Pushing the Sample-Size Limit of Infrared Vibrational Nanospectroscopy: From Monolayer toward Single Molecule Sensitivity

While scattering-scanning near-field optical microscopy -(s-SNOM) has demonstrated its potential to extend infrared (IR) spectroscopy into the nanometer scale, it has not yet reached its full potential in terms of spectroscopic sensitivity. We combine broadband femtosecond mid-IR excitation with an optimized spectral irradiance of similar to 2 W/ cm(2)/ cm(-1) (power/area/bandwidth) and a combination of tip- and substrate enhancement to demonstrate single-monolayer sensitivity with exceptional signal-to-noise ratio. Using interferometric time domain detection, the near field IR s-SNOM spectral phase directly reflects the molecular vibrational resonances and their intrinsic line shapes.
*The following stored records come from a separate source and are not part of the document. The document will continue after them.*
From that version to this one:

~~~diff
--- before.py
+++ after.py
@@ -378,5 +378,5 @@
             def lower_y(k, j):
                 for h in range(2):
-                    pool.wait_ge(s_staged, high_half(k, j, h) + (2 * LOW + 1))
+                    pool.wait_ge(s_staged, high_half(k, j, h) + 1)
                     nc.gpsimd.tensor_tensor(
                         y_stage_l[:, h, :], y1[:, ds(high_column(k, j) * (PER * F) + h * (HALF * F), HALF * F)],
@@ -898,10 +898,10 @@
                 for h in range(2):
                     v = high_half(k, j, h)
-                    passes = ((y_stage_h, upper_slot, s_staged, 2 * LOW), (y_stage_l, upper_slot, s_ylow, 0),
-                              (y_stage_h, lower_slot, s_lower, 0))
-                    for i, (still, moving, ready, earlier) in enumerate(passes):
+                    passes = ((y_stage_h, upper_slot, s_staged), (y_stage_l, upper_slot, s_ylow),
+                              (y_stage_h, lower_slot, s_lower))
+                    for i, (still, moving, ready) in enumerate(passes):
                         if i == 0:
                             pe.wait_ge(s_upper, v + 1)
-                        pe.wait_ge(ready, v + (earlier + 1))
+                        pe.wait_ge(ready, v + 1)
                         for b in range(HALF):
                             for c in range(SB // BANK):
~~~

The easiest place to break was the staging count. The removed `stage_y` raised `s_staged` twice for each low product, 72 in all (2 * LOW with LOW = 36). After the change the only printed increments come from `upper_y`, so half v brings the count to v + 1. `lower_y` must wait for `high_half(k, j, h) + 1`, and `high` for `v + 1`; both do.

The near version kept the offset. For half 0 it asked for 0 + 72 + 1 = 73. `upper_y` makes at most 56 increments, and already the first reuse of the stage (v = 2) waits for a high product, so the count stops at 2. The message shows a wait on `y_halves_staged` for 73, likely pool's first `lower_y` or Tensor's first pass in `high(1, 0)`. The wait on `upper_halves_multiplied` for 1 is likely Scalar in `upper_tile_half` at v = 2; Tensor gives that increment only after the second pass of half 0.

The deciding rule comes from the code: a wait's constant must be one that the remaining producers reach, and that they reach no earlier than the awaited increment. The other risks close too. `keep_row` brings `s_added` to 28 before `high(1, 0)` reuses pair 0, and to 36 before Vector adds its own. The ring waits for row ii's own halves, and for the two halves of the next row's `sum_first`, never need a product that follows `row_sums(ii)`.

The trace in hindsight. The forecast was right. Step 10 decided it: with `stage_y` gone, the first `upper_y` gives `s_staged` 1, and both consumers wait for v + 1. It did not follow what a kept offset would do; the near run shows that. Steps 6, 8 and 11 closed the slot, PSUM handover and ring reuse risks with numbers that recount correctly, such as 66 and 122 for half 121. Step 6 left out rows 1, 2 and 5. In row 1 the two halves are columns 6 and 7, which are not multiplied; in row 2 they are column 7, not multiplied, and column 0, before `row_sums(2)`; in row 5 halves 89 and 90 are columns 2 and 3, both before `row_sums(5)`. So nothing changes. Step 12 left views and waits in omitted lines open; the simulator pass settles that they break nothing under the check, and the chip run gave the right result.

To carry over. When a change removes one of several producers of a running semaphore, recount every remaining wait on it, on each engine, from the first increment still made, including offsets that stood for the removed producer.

We probe the stretching resonance of similar to 1000 carbonyl groups at 1700 cm(-1) in a self assembled monolayer of 16-mercaptohexadecanoic acid (MHDA) on an evaporated gold substrate with spectroscopic contrast and sensitivity of less than or similar to 100 vibrational oscillators. From these results we provide a roadmap for achieving true single-molecule IR vibrational spectroscopy in s-SNOM by implementing optical antenna resonant enhancement, increased spectral pump power, and improved detection schemes.